GENEVA - The ozone layer that shields life from the sun's harmful rays is projected to largely recover from harmful chemicals by mid-century, but it will take longer over the polar regions, a United Nations study said on Thursday.
Ozone depletion will continue for many more decades because several key damaging substances endure in the atmosphere for a long time after emissions end, it said.
"Over the past decade, global ozone and ozone in the Arctic and Antarctic regions is no longer decreasing but it is not yet increasing," said the report by the World Meteorological Organization (WMO) and the U.N. Environment Programme (UNEP).
While chemicals such as chlorofluorocarbons (CFCs), once used in refrigerators and other appliances, have been phased out, demand for replacements such as hydrofluorocarbons (HCFCs) and hydrofluorocarbons (HFCs) has increased. Many are also potent greenhouse gases, blamed for causing global warming.
The report by 300 scientists credited the 1987 Montreal Protocol signed by some 200 countries with stopping additional ozone loss and helping to mitigate the greenhouse effect.

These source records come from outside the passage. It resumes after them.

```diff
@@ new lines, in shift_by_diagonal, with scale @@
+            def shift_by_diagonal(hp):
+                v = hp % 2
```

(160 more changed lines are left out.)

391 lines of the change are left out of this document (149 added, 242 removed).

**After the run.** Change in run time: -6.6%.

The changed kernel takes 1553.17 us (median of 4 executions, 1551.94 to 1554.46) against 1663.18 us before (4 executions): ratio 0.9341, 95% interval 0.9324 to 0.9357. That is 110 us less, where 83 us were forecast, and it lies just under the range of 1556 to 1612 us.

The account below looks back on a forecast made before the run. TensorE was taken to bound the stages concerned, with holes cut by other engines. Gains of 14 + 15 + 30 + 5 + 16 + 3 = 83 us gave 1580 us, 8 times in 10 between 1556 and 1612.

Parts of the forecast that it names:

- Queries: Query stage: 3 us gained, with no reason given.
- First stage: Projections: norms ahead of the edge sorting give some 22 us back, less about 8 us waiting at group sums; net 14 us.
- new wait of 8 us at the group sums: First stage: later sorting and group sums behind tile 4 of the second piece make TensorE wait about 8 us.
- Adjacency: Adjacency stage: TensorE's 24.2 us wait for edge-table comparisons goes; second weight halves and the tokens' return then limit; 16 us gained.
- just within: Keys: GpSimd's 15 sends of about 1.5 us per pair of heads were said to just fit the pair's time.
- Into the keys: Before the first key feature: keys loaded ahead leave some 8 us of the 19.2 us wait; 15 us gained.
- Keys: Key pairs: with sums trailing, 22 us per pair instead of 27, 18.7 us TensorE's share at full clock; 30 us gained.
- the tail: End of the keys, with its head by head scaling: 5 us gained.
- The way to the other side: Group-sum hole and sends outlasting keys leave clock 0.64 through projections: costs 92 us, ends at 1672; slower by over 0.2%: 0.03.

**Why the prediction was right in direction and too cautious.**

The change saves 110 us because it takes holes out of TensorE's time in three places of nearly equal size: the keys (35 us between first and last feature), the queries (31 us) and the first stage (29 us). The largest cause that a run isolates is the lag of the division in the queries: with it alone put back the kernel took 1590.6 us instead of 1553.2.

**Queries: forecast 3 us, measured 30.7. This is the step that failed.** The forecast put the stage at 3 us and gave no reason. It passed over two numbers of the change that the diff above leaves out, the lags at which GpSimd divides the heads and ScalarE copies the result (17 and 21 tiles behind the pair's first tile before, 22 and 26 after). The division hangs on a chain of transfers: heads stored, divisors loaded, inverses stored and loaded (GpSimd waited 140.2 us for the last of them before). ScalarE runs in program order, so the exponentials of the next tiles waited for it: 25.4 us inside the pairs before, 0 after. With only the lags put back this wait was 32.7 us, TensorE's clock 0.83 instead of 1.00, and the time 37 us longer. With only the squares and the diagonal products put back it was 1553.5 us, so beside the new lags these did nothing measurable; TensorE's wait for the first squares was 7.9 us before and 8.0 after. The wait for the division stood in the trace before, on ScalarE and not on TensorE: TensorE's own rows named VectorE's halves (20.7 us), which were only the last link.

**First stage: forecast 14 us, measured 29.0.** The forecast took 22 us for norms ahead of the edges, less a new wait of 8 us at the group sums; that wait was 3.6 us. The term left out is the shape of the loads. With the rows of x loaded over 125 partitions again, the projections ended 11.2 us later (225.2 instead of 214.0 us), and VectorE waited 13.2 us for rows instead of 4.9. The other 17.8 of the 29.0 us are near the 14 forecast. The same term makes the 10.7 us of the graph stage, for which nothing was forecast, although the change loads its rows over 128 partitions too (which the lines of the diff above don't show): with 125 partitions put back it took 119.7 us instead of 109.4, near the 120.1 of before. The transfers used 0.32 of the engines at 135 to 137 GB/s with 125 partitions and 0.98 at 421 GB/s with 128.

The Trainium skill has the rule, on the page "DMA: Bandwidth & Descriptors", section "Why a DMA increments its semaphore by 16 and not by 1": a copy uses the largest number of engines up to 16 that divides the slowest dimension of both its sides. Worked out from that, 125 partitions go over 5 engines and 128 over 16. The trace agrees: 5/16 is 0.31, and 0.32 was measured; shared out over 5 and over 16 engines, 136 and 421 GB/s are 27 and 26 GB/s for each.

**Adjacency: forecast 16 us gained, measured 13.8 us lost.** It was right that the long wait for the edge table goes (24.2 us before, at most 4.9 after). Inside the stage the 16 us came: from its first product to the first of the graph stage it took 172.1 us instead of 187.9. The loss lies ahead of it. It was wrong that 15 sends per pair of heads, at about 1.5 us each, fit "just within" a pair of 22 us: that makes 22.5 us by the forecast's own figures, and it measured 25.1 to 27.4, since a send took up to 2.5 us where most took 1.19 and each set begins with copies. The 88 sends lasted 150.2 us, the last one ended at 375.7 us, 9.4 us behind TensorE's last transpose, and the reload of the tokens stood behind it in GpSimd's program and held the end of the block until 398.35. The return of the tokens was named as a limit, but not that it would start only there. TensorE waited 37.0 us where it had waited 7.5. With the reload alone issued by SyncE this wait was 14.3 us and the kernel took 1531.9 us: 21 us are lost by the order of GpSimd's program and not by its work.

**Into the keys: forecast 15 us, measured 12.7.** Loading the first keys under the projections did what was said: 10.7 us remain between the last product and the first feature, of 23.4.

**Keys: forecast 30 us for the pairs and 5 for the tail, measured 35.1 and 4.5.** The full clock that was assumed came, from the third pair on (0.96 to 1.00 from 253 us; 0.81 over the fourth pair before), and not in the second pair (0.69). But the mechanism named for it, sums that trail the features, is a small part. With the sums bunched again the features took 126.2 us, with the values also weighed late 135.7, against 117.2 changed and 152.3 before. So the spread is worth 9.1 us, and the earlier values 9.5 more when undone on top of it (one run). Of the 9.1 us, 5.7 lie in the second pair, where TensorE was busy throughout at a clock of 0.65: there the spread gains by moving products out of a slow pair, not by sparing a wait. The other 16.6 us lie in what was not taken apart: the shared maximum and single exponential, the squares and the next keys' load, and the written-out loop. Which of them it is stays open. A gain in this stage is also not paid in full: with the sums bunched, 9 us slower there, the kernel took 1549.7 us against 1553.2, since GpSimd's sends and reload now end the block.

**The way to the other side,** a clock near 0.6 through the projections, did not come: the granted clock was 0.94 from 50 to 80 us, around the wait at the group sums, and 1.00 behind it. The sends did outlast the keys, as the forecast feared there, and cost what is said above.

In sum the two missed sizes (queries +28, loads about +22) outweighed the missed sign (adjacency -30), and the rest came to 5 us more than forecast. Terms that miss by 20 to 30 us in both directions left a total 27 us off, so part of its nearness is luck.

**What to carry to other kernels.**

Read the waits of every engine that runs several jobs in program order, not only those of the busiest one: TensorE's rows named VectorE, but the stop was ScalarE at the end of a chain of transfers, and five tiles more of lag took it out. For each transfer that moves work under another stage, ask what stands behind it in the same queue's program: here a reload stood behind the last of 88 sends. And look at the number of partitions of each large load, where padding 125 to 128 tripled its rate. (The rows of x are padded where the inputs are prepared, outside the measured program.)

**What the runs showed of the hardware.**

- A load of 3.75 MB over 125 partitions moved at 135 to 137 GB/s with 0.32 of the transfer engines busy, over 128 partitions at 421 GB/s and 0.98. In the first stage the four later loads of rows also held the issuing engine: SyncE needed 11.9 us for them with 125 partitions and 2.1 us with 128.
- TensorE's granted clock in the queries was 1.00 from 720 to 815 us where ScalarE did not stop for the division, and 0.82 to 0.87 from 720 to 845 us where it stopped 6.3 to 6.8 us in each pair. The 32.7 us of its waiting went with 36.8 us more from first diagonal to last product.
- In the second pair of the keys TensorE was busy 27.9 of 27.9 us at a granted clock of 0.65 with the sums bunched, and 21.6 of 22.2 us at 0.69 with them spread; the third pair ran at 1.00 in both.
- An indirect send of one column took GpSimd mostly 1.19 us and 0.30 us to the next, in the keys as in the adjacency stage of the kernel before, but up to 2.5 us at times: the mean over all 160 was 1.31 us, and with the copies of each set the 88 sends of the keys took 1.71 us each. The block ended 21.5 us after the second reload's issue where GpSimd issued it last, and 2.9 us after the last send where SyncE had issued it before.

"It has protected the stratospheric ozone layer from much higher levels of depletion by phasing out production and consumption of ozone depleting substances," a statement said.
"As a result of the phase-out of ozone depleting substances under the Montreal Protocol, the ozone layer outside the polar regions is projected to recover to its pre-1980 levels some time before the middle of this century."
However, the ozone hole which forms over the Antarctic every springtime is only expected to return to the pre-1980 benchmark values "in the late 21st century", the report said.
High levels of ultraviolet rays continue to be detected in Antarctica when the springtime ozone hole is large, it added.